Abstract Alzheimer’s disease (AD) is a neurodegenerative disorder that leads to dramatic effects on the affected individuals and their families. While the characterization of the genetic contribution to AD and underlying molecular mechanisms has advanced the understanding of the disease in recent years, studies have failed to find definitive mechanisms that account for disease progression. The influence of pathogens on AD potentially mediates an environmental impact on the established genetic contributions to AD. Here, we directly dissect the contribution of pathogen-related effects down to the cell-type-specific molecular basis by systematic profiling, computational integration, and experimental validation of the transcriptional signatures across individuals, brain regions, and cell types. In Aim 1, we use scRNA-seq in human, mouse, and human iPSC brain organoid samples of AD that are infected with Herpes Simplex Virus 1 or Cytomegalovirus (HSV-1/CMV) to generate millions of single- cell (sc) level maps with the end goal of a transcriptional atlas. In Aim 2, we analyze the resulting datasets and underlying molecular mechanisms, enabling us to discover and converge genes, pathways, cell types, and brain regions to functional and causal mechanisms that drive pathogen-related alterations. In Aim 3, we use our well-established iPSC model to test our predicted mechanisms with both high-throughput and cell-type specific assays. The resulting datasets, computational predictions, and experimentally-supported mechanisms will shed light on the pathogen-related influences on AD pathology and will help deepen our understanding of the disease in general as we develop more personalized therapeutic approaches to treating AD.

抽象的 阿尔茨海默氏病（AD）是一种神经退行性疾病，会对受影响的受影响产生巨大影响 个人及其家人。而遗传贡献对AD和基础的表征 近年来，分子机制已经提高了对疾病的理解，研究未能 找到解释疾病进展的确定机制。病原体对AD的影响可能有可能 调解对既定的AD遗传贡献的环境影响。在这里，我们直接剖析了 与病原体相关的作用的贡献通过系统分析，降低对细胞类型的分子基础的贡献， 计算整合以及对个体的转录特征的实验验证，大脑 区域和细胞类型。

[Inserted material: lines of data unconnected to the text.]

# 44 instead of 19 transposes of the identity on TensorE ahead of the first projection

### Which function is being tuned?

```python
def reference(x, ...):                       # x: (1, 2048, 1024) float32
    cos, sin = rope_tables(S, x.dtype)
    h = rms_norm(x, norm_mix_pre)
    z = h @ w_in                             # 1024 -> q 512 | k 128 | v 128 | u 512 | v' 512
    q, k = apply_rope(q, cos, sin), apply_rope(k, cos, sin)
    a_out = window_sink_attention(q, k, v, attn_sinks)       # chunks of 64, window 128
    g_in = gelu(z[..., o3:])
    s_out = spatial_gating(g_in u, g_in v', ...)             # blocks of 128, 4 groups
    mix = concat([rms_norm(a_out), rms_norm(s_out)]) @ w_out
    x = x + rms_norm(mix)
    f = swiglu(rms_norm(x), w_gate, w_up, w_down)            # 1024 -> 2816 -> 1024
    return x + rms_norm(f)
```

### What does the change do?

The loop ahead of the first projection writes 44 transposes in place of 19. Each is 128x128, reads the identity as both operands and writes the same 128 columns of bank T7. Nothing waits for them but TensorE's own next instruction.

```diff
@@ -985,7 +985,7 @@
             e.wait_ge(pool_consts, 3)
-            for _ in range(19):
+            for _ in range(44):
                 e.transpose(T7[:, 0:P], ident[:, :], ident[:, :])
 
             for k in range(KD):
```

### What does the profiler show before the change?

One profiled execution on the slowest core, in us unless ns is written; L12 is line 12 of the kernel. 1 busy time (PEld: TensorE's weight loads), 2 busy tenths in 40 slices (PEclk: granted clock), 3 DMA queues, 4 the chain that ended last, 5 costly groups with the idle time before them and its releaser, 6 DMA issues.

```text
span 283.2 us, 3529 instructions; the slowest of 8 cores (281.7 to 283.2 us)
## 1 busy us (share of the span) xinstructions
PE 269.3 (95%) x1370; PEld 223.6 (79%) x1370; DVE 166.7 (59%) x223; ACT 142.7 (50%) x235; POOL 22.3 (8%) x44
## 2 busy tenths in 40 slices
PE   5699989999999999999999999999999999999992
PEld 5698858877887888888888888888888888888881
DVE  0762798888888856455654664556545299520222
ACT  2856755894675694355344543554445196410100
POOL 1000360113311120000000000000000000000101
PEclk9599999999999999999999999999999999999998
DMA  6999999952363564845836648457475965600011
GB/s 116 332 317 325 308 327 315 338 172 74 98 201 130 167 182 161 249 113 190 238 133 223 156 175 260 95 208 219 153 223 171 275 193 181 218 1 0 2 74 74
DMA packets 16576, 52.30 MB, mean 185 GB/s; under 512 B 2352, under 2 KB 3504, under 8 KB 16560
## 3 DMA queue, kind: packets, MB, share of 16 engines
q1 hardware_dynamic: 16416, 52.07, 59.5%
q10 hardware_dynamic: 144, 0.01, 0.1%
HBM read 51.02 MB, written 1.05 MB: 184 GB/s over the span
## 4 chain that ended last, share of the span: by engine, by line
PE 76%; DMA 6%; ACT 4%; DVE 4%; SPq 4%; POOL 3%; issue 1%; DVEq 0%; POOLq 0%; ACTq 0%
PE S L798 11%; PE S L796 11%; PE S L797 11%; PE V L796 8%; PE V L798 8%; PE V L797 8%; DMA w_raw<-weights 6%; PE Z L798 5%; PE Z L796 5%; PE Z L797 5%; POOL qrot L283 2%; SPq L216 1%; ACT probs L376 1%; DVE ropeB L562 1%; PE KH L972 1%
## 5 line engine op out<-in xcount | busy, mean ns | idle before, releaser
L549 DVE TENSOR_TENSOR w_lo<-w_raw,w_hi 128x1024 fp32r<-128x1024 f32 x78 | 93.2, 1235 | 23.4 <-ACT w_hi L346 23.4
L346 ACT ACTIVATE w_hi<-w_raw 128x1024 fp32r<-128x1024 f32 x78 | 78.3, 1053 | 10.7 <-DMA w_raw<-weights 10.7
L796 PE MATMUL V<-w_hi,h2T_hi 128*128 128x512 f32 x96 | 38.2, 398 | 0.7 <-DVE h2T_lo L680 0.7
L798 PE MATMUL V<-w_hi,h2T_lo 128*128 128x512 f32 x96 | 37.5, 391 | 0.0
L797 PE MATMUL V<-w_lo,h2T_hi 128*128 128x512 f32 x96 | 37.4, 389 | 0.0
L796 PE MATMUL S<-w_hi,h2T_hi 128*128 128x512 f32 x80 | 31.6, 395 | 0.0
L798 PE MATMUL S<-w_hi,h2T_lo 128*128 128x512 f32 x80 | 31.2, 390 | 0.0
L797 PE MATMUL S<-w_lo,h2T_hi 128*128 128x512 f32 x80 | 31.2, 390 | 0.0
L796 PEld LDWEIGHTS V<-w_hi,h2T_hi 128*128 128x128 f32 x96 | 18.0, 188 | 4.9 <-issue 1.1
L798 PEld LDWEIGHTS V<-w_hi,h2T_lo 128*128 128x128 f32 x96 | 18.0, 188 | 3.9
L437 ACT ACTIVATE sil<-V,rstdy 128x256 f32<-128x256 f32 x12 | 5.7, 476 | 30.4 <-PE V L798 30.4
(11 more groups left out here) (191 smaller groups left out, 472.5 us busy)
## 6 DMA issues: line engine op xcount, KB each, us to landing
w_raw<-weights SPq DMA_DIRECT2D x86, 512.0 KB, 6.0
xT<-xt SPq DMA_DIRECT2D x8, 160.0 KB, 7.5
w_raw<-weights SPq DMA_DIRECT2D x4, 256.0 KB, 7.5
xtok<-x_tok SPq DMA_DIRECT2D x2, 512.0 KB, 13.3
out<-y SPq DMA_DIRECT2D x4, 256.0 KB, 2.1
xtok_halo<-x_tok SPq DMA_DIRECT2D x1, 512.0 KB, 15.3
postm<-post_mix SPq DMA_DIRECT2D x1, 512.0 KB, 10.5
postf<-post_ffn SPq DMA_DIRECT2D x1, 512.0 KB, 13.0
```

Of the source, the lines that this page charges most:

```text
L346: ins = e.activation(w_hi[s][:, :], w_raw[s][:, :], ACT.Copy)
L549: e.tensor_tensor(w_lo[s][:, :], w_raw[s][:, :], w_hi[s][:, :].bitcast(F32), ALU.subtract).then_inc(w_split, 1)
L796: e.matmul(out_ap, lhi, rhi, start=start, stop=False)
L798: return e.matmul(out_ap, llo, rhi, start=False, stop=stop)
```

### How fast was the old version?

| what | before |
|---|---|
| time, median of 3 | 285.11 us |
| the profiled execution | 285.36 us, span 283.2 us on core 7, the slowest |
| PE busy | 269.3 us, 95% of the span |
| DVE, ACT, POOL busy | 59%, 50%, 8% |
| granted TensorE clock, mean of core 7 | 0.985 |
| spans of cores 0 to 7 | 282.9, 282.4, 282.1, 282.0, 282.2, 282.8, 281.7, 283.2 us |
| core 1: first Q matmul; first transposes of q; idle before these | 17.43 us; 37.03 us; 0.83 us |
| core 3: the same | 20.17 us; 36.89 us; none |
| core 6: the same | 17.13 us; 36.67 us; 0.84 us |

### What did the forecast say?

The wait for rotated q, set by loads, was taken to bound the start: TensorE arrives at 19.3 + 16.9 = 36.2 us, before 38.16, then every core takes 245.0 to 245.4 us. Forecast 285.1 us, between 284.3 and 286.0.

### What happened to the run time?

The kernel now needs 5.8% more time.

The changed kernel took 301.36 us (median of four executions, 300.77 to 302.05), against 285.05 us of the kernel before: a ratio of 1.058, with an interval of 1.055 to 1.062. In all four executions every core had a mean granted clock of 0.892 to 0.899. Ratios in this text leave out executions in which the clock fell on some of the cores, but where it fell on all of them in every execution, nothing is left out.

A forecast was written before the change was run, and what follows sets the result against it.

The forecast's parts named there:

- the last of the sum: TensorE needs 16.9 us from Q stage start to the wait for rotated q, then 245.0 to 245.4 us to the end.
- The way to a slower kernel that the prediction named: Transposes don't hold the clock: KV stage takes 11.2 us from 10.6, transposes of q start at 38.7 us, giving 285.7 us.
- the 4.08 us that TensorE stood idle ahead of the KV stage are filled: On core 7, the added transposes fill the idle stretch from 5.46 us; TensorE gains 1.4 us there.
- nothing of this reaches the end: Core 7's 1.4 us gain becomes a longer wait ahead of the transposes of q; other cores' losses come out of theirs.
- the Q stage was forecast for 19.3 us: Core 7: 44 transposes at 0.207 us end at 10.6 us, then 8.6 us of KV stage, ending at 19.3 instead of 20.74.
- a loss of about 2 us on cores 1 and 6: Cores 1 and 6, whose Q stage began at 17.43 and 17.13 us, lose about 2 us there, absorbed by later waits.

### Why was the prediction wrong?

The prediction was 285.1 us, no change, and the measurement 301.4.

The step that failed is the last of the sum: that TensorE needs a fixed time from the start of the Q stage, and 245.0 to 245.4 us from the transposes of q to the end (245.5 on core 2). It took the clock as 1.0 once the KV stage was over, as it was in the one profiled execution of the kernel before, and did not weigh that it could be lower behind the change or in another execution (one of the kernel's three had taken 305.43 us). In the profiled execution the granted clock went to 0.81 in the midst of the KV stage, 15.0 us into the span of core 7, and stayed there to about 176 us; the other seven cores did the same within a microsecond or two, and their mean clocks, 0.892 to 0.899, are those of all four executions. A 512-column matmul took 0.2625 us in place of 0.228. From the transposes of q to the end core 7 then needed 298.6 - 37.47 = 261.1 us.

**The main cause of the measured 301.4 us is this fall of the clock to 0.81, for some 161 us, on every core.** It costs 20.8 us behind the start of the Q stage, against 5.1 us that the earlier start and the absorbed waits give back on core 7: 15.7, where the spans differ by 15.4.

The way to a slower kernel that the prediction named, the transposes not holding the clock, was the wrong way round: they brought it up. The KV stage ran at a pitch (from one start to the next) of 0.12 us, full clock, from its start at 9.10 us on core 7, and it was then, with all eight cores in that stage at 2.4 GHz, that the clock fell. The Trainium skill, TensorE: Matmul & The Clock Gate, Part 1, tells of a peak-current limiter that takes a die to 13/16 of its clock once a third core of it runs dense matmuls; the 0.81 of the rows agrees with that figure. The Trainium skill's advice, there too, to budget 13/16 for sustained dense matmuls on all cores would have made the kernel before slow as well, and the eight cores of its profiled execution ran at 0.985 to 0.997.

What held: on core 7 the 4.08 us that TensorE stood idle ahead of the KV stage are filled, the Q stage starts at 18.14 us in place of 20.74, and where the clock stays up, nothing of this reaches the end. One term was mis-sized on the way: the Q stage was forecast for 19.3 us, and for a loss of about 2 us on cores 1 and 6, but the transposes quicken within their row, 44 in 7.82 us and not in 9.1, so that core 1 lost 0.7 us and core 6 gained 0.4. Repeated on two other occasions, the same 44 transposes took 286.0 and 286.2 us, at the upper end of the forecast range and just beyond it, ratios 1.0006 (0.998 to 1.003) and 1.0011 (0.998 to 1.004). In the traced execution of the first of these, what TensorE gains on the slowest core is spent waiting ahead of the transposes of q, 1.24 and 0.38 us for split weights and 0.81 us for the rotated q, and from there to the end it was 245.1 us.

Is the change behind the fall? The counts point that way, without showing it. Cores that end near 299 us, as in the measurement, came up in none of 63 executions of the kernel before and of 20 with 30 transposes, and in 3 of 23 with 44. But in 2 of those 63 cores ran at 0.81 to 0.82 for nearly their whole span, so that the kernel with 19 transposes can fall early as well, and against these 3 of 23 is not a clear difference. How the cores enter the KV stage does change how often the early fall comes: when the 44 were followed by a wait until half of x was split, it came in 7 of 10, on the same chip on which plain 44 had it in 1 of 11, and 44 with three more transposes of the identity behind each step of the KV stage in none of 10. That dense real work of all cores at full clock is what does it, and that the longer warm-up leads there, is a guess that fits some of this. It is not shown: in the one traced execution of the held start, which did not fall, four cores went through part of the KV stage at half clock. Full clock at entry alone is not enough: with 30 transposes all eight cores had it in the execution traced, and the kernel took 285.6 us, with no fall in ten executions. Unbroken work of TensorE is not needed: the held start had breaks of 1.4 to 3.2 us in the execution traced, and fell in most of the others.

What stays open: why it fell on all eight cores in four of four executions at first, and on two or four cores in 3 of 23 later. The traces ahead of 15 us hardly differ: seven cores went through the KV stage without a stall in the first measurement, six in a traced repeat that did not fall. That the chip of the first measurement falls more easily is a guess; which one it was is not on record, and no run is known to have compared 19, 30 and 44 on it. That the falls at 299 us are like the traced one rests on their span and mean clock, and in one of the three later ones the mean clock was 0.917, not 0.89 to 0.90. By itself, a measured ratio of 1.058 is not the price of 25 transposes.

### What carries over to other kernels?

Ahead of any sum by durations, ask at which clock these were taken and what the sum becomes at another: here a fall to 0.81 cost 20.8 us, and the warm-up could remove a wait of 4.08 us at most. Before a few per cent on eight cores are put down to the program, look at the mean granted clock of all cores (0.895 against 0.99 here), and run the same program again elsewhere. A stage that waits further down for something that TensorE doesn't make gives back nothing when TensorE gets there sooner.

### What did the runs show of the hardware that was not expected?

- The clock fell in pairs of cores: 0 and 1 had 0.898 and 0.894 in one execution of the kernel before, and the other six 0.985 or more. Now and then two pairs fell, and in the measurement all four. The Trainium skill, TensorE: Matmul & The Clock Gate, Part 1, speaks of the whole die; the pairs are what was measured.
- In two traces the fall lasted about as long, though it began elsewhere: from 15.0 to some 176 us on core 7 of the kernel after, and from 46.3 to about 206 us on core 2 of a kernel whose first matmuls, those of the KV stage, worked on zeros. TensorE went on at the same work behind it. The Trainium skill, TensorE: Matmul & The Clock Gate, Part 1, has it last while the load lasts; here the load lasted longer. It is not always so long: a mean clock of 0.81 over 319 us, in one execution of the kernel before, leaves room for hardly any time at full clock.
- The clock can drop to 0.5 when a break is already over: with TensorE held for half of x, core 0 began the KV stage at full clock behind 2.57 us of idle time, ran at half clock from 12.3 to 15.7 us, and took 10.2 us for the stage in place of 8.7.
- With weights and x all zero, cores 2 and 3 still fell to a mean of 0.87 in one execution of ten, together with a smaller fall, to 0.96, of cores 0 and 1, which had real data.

在AIM 1中，我们在人类，小鼠和人IPSC脑器官样本中使用SCRNA-SEQ 被单纯疱疹病毒1或巨细胞病毒（HSV-1/CMV）感染的广告 单元格（SC）级别图，其最终目标是转录地图集的最终目标。在AIM 2中，我们分析了结果数据集和 潜在的分子机制，使我们能够发现和收敛基因，途径，细胞类型和 大脑区域到驱动病原体相关改变的功能和因果机制。在AIM 3中，我们使用 我们建立的IPSC模型以高通量和细胞类型测试我们的预测机制 具体测定。最终的数据集，计算预测和实验支持的机制 将阐明与病原体相关的对AD病理学的影响，并将有助于加深我们对 总体而言，当我们开发更个性化的治疗方法时，该疾病。